__Stored dataset items__
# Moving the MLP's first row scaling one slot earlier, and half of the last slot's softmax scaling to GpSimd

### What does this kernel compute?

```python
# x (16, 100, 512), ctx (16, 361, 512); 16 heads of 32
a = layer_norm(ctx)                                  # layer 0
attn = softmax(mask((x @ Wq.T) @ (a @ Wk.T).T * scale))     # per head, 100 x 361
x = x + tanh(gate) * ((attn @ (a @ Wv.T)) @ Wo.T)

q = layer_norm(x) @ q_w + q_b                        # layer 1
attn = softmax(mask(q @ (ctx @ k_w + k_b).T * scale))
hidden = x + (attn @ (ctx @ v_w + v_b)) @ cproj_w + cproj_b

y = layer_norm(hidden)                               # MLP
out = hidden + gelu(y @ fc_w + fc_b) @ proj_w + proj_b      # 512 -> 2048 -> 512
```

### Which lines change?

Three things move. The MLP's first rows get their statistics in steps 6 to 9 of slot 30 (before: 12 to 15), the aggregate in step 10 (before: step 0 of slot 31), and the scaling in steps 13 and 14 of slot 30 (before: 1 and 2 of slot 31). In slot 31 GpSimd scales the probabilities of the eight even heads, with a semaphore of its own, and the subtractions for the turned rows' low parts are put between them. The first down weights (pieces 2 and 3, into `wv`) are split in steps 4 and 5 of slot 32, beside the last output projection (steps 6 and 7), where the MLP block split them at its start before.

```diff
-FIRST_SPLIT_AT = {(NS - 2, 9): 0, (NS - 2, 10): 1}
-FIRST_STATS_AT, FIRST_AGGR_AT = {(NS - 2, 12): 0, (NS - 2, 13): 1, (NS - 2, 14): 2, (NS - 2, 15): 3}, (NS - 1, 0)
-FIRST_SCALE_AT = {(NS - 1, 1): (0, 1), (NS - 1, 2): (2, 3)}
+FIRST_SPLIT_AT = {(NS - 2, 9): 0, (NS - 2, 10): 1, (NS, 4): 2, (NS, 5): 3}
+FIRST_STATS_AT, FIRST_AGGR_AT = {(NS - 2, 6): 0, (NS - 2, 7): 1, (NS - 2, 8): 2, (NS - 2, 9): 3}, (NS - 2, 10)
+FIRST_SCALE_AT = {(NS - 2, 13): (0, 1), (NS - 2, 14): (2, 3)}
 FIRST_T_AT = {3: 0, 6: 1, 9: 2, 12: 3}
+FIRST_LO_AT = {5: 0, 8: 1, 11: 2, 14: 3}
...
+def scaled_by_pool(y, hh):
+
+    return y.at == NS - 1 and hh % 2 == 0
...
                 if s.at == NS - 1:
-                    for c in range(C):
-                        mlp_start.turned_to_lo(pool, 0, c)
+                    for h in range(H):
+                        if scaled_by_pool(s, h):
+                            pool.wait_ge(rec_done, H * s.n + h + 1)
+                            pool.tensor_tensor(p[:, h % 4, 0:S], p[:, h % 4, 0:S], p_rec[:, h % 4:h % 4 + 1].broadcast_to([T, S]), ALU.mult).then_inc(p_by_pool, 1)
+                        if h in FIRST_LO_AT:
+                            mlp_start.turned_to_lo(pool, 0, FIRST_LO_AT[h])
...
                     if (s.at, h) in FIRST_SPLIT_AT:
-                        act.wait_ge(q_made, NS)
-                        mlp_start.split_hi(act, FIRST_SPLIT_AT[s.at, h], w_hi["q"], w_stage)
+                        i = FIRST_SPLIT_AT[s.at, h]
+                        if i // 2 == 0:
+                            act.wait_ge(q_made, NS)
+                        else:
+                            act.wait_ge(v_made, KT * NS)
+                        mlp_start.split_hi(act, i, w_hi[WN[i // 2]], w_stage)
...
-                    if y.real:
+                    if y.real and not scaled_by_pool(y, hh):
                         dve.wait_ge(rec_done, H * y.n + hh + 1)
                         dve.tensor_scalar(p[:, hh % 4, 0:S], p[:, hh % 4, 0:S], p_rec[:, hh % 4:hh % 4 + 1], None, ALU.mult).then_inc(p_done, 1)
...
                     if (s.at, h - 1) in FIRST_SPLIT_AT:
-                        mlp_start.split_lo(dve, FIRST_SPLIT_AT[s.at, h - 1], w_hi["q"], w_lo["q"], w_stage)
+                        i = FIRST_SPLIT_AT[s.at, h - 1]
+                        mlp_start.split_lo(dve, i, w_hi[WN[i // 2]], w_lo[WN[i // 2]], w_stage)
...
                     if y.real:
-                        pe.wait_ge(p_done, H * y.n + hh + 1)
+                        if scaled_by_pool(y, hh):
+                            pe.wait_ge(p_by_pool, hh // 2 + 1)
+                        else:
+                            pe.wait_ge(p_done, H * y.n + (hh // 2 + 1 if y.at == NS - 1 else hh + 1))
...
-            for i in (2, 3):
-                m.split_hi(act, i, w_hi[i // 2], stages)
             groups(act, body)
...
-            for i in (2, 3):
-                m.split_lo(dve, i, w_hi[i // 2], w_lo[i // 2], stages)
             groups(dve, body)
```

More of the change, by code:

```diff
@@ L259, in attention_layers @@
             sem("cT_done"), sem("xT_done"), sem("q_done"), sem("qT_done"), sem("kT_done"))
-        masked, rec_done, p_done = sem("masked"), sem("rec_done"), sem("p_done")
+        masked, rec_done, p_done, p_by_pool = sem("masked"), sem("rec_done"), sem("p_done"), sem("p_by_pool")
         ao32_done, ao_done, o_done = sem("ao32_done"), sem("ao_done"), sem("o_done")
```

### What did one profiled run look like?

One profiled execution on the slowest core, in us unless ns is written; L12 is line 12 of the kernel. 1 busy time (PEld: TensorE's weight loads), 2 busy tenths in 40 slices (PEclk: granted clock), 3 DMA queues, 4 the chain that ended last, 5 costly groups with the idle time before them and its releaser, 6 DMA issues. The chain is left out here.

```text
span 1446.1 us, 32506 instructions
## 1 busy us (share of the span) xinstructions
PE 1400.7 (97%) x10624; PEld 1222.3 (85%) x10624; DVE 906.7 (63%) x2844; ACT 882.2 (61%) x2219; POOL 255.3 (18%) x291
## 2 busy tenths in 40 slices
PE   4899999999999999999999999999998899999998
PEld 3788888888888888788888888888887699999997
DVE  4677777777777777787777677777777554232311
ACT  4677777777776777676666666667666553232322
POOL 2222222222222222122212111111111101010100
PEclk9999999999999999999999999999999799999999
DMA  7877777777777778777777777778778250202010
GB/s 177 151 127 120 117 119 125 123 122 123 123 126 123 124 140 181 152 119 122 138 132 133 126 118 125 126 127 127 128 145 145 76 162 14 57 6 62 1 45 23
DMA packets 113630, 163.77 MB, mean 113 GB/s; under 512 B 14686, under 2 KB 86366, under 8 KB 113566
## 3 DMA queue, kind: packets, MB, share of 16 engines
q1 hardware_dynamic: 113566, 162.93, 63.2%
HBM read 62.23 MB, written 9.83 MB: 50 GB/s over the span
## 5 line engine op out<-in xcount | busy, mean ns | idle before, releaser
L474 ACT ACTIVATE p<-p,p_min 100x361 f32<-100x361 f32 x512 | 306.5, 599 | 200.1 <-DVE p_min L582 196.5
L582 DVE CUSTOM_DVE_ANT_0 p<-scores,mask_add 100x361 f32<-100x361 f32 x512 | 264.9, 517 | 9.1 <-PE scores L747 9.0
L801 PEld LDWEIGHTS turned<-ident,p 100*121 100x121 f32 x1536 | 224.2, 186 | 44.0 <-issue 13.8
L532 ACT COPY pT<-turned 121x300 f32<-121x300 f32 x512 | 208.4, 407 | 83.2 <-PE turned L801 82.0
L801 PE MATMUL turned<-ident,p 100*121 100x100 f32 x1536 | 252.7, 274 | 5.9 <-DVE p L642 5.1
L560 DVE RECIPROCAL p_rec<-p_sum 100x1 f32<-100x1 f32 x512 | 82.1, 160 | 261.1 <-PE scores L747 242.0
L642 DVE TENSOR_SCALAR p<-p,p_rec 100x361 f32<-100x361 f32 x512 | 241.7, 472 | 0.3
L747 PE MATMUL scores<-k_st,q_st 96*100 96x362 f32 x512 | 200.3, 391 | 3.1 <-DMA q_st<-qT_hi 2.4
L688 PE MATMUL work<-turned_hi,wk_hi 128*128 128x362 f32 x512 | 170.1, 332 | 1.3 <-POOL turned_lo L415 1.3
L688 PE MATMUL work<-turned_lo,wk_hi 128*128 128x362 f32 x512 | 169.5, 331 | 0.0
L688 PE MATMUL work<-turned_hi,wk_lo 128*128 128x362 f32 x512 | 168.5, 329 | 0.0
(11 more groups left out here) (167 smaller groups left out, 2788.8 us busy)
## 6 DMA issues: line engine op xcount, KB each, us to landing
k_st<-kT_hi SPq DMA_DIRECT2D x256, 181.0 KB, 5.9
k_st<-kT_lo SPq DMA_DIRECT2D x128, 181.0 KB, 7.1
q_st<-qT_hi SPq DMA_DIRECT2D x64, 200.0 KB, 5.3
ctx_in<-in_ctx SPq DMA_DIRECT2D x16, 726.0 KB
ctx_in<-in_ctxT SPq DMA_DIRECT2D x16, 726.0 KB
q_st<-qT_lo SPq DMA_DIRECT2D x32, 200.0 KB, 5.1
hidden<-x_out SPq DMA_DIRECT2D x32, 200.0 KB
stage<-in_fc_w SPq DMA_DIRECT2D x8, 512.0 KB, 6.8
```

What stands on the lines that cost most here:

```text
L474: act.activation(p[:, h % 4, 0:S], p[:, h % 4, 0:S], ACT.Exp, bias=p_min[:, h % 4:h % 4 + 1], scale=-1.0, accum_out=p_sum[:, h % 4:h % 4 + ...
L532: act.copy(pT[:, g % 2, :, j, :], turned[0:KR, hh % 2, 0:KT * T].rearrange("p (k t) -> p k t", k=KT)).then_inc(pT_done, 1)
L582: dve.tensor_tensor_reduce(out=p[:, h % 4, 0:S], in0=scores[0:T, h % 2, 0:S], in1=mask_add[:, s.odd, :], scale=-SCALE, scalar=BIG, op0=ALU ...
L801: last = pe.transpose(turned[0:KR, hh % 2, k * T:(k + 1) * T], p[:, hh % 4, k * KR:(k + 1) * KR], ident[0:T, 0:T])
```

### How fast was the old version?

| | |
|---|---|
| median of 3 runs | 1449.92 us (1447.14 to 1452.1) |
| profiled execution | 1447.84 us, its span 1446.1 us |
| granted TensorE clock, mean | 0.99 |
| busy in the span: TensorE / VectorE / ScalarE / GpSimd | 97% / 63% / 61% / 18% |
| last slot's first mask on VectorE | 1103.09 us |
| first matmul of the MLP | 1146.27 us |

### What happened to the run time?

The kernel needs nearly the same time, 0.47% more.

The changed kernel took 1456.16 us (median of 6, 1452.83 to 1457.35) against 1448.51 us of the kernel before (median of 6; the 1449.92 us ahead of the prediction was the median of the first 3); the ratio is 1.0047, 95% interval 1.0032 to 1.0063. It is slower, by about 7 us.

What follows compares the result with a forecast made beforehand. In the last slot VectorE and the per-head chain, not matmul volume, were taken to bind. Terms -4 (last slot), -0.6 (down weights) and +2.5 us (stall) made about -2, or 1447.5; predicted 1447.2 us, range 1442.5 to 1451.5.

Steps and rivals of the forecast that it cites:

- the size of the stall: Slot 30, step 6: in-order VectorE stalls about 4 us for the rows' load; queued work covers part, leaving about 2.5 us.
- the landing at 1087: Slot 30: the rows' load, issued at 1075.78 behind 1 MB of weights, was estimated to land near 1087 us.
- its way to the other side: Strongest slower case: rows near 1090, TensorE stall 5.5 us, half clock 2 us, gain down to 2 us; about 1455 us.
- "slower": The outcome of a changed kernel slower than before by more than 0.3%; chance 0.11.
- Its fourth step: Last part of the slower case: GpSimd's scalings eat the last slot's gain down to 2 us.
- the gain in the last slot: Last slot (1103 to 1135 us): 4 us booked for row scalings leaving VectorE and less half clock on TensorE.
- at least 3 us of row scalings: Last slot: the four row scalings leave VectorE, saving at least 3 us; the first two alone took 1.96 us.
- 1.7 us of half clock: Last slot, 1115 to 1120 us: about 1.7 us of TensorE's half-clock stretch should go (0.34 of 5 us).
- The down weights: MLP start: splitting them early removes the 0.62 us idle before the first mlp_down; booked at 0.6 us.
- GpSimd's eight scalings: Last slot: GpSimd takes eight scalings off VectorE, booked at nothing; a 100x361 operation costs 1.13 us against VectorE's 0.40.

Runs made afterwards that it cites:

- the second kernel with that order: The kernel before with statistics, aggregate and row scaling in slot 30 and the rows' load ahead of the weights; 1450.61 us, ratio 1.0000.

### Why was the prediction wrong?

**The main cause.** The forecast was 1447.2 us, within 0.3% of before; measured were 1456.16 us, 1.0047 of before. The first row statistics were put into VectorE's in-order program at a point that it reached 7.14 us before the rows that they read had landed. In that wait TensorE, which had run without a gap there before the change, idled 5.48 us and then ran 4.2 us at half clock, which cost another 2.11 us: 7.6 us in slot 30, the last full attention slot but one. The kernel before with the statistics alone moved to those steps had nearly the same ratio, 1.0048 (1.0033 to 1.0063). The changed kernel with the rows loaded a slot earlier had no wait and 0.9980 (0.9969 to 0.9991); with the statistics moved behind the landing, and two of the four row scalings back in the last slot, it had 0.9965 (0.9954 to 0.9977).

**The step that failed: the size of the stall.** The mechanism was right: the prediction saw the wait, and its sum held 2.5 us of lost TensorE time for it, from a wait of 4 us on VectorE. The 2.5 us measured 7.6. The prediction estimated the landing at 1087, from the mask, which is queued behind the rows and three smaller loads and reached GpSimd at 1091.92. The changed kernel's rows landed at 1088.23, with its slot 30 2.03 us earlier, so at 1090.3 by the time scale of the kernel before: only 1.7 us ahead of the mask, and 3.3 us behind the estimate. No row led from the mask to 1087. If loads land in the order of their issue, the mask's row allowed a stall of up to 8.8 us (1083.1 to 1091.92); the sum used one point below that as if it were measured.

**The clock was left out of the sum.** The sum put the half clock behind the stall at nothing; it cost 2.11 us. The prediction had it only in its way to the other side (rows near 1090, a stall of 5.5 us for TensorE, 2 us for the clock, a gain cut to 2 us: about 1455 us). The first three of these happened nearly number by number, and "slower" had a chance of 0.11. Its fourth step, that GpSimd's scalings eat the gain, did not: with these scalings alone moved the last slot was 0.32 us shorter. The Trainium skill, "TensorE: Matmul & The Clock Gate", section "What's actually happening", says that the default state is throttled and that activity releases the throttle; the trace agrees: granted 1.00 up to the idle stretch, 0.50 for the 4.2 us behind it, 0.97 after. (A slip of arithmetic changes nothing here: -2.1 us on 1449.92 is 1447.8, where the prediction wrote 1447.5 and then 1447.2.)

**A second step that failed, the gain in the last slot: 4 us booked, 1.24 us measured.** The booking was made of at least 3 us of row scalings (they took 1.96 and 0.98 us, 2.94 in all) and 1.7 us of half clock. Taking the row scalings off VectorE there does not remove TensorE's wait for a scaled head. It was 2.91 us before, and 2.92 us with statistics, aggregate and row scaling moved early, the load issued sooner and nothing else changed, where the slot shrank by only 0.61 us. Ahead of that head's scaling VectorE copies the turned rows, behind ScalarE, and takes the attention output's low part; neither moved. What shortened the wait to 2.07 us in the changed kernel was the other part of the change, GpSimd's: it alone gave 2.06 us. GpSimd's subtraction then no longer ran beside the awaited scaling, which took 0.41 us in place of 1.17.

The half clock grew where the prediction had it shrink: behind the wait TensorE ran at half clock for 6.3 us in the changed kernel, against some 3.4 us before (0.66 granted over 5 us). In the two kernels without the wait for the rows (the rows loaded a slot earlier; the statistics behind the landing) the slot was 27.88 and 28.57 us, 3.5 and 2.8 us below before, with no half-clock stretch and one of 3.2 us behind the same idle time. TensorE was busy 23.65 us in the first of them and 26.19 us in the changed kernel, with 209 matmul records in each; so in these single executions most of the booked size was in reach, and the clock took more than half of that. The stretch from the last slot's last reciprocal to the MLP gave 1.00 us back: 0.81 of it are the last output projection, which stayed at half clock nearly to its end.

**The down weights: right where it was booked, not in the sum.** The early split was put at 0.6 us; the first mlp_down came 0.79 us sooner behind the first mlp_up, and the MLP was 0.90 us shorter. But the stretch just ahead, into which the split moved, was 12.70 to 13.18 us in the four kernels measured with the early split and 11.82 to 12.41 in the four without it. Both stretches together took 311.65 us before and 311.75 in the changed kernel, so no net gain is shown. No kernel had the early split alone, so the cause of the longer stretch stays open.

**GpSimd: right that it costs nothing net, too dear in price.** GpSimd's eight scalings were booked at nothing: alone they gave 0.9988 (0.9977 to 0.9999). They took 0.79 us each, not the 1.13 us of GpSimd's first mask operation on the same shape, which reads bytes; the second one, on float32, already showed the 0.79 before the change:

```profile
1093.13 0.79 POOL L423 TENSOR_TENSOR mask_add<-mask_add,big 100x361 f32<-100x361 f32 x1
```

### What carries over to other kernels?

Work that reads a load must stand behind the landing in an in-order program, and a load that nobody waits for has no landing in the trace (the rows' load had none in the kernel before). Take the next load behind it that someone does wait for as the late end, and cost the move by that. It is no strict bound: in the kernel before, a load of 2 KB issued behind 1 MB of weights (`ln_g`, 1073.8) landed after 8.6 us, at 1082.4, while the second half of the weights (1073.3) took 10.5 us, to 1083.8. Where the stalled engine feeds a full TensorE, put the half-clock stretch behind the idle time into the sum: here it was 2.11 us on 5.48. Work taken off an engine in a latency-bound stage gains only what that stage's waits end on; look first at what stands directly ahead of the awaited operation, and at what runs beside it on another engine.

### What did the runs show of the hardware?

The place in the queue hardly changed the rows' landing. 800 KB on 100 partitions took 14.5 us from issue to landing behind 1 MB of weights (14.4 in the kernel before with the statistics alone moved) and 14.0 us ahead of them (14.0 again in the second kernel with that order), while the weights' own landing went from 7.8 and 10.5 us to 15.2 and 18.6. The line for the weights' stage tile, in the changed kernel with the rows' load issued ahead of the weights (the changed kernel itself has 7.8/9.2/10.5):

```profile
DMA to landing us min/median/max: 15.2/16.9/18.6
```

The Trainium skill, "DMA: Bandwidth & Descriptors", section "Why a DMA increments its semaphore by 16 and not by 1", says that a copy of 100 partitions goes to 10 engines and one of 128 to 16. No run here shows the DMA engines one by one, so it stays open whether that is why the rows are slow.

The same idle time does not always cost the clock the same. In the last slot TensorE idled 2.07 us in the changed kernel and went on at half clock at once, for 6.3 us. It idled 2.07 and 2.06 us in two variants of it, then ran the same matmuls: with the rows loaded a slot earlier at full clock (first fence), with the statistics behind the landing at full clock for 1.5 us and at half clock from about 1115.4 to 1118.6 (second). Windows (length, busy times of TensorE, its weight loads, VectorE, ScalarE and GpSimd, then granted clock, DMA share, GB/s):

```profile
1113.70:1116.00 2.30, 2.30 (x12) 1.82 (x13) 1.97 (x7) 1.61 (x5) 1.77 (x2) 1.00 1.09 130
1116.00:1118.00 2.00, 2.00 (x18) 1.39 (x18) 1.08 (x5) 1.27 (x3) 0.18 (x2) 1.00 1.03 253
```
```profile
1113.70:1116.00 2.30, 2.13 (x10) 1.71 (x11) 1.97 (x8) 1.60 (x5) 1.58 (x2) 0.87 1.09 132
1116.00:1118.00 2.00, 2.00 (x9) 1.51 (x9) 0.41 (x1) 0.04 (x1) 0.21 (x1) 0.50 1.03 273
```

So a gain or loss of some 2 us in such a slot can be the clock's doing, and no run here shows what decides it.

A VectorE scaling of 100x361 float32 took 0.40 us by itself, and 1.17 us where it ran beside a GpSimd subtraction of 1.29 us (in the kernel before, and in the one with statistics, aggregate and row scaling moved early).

__Task statement__
In the entries above, the lines between the one holding "### Why was the prediction wrong?" and the one holding "it were measured.", inclusive, are to be printed exactly as written, and those alone.

__Response to this exercise__
### Why was the prediction wrong?

**The main cause.** The forecast was 1447.2 us, within 0.3% of before; measured were 1456.16 us, 1.0047 of before. The first row statistics were put into VectorE's in-order program at a point that it reached 7.14 us before the rows that they read had landed. In that wait TensorE, which had run without a gap there before the change, idled 5.48 us and then ran 4.2 us at half clock, which cost another 2.11 us: 7.6 us in slot 30, the last full attention slot but one. The kernel before with the statistics alone moved to those steps had nearly the same ratio, 1.0048 (1.0033 to 1.0063). The changed kernel with the rows loaded a slot earlier had no wait and 0.9980 (0.9969 to 0.9991); with the statistics moved behind the landing, and two of the four row scalings back in the last slot, it had 0.9965 (0.9954 to 0.9977).

**The step that failed: the size of the stall.** The mechanism was right: the prediction saw the wait, and its sum held 2.5 us of lost TensorE time for it, from a wait of 4 us on VectorE. The 2.5 us measured 7.6. The prediction estimated the landing at 1087, from the mask, which is queued behind the rows and three smaller loads and reached GpSimd at 1091.92. The changed kernel's rows landed at 1088.23, with its slot 30 2.03 us earlier, so at 1090.3 by the time scale of the kernel before: only 1.7 us ahead of the mask, and 3.3 us behind the estimate. No row led from the mask to 1087. If loads land in the order of their issue, the mask's row allowed a stall of up to 8.8 us (1083.1 to 1091.92); the sum used one point below that as if it were measured.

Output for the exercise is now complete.